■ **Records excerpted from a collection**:
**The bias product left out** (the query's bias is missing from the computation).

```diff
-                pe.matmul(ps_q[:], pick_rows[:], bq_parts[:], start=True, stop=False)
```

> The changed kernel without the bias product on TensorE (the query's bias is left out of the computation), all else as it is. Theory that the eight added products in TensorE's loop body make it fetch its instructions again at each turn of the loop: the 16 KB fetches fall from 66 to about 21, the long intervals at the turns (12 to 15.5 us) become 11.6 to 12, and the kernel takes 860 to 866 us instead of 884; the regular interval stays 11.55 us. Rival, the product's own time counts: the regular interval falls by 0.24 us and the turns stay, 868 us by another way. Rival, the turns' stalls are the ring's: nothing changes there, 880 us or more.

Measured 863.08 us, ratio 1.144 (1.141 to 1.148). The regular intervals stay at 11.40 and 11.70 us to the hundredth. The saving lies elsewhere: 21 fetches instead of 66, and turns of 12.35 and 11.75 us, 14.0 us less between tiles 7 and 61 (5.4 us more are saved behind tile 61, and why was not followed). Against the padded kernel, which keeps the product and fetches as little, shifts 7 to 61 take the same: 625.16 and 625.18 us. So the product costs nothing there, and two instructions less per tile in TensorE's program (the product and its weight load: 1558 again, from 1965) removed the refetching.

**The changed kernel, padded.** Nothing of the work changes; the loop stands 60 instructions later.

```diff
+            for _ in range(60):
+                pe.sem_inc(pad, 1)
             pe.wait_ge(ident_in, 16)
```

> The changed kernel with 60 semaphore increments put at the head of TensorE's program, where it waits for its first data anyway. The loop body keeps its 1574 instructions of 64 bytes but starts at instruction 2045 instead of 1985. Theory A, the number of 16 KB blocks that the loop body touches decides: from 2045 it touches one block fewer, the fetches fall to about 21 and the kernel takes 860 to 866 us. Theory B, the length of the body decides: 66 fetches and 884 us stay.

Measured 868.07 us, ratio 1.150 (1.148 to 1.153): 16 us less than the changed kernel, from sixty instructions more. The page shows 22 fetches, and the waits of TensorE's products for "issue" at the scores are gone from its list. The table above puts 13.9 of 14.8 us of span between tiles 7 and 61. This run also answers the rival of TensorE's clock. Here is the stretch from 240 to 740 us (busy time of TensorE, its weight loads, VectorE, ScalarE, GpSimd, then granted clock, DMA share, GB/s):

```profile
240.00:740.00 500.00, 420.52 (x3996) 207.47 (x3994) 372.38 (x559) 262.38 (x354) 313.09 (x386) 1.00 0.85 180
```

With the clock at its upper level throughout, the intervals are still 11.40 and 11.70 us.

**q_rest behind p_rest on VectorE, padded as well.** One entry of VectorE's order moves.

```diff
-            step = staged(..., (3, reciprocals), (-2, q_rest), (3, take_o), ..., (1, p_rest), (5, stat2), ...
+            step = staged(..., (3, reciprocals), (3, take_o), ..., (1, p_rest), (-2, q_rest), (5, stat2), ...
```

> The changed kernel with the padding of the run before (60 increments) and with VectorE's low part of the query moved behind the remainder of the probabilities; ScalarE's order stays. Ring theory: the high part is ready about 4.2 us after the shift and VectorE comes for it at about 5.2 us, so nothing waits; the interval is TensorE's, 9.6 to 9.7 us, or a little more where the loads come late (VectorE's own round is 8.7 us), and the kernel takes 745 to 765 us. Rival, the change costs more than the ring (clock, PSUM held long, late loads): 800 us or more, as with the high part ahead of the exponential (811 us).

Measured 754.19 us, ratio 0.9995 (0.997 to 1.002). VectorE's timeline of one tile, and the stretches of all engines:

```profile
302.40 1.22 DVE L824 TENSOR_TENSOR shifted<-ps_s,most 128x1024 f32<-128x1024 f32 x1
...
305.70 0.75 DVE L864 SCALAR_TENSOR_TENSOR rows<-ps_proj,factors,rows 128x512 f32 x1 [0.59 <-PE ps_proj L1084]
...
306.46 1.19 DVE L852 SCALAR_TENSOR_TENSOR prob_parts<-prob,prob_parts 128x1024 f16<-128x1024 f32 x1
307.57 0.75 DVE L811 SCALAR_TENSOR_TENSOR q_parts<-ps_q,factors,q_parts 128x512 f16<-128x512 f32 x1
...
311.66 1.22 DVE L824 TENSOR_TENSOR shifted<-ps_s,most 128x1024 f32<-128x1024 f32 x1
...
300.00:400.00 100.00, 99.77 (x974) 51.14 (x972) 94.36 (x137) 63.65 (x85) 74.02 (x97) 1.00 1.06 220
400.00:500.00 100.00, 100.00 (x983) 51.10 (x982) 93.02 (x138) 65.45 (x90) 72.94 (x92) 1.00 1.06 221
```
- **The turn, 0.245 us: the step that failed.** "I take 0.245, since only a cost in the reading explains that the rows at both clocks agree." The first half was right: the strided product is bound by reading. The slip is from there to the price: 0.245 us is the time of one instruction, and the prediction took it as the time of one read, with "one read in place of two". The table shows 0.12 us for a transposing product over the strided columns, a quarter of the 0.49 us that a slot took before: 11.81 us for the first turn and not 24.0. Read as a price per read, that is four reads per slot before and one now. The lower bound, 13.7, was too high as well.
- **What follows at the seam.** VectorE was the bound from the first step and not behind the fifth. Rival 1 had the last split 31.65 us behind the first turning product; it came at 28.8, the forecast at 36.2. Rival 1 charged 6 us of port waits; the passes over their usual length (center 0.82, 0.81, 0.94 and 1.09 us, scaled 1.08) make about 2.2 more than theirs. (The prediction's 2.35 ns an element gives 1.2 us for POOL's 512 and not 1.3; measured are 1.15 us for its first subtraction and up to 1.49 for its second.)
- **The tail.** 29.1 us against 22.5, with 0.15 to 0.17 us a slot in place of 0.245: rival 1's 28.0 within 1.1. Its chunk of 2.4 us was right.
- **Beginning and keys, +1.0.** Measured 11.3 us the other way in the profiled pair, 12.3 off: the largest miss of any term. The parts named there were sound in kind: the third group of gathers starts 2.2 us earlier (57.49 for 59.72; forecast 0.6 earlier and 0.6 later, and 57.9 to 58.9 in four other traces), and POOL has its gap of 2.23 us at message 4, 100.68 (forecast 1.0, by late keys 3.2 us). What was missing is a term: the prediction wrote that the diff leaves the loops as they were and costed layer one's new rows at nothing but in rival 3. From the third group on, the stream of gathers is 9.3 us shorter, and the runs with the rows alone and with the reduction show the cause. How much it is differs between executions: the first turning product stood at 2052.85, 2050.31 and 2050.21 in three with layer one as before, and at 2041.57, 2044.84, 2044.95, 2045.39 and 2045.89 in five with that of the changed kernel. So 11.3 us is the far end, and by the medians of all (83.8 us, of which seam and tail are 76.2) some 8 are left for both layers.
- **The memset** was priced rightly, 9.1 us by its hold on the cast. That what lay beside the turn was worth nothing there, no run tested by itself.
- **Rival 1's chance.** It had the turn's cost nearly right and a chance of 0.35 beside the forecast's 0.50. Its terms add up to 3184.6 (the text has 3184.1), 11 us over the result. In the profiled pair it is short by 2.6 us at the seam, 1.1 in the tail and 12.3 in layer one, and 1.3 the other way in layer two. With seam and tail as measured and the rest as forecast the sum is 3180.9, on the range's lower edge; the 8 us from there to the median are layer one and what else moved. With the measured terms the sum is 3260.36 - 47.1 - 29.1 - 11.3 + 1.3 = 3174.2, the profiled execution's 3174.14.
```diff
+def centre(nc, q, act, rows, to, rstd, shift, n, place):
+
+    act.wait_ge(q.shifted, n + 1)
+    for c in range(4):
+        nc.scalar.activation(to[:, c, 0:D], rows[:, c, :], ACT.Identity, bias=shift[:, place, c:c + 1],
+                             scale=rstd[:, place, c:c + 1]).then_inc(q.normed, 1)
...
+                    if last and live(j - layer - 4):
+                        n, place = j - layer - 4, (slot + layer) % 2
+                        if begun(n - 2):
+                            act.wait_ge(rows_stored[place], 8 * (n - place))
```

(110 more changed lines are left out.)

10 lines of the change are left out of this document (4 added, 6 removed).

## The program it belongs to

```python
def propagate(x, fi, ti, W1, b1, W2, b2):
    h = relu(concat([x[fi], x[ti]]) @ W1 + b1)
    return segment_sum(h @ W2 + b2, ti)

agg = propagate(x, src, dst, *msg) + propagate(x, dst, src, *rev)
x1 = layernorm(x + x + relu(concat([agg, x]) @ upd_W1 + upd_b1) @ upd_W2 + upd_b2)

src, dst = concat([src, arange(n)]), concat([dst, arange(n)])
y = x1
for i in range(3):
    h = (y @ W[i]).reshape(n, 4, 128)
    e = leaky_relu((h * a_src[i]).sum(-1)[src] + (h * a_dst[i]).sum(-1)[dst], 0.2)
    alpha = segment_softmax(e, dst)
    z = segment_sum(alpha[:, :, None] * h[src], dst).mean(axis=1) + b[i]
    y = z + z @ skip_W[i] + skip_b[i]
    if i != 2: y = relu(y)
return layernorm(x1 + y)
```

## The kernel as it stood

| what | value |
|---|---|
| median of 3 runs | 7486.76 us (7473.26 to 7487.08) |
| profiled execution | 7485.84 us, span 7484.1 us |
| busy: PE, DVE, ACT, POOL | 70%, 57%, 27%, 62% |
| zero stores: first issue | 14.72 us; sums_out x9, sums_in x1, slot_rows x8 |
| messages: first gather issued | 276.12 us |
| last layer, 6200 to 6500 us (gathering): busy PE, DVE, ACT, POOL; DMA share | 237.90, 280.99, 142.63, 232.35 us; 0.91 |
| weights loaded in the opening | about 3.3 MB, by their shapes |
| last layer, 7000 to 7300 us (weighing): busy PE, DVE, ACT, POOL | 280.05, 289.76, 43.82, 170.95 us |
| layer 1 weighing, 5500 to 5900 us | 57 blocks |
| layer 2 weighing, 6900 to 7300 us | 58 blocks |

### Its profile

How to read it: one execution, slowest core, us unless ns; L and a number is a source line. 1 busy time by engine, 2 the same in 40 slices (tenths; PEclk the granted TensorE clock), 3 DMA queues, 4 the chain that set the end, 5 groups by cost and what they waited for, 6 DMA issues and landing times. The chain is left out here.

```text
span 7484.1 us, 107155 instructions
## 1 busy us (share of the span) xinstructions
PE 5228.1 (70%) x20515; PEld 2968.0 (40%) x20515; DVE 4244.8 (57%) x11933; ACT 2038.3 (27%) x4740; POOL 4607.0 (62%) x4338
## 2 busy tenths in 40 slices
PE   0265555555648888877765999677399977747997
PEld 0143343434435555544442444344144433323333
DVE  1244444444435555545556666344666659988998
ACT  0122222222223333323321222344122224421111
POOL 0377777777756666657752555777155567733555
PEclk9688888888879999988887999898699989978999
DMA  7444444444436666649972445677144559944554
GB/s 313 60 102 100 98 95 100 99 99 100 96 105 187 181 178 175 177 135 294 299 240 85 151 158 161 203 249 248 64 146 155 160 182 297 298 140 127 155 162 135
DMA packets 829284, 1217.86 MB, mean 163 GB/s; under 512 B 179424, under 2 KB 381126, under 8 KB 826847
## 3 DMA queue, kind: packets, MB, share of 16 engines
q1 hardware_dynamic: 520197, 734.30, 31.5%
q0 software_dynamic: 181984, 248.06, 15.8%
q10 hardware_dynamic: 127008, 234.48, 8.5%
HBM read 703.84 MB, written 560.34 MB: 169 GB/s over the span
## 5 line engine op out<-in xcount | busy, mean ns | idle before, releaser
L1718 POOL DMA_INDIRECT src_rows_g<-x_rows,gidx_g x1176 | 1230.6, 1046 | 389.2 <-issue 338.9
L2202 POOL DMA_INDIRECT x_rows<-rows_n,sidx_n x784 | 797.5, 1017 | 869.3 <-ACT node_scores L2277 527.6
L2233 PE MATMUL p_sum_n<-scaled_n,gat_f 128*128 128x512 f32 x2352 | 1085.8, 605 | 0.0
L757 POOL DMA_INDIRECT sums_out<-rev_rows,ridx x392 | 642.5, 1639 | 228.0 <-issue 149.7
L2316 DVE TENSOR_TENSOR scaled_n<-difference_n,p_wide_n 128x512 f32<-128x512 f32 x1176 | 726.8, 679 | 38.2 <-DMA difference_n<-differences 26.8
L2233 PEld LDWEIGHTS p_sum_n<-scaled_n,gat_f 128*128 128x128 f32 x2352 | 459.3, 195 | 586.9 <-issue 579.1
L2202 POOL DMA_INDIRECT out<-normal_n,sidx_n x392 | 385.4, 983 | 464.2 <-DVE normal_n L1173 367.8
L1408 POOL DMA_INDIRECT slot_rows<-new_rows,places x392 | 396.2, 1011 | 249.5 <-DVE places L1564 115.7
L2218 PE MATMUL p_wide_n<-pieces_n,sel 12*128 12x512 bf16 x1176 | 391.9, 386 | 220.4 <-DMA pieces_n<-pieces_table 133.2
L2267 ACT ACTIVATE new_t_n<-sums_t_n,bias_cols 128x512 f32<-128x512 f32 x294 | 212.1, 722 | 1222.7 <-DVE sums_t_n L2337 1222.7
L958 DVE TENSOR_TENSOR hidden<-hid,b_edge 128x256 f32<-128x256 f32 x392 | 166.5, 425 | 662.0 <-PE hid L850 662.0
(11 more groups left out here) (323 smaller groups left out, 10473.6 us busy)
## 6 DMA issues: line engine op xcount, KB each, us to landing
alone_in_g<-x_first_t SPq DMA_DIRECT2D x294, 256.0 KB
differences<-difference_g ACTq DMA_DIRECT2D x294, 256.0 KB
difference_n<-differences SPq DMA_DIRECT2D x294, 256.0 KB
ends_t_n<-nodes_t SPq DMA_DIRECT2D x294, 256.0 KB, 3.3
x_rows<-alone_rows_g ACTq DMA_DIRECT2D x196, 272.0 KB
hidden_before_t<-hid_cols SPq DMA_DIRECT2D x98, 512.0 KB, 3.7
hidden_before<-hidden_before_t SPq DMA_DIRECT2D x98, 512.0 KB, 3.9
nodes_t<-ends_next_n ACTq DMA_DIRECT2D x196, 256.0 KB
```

■ **AIM OF THE EXERCISE**:
Whenever a line of the records holds the string "lines", pick it out and copy it.

■ **REPLY TO THE EXERCISE**:
(110 more changed lines are left out.)
10 lines of the change are left out of this document (4 added, 6 removed).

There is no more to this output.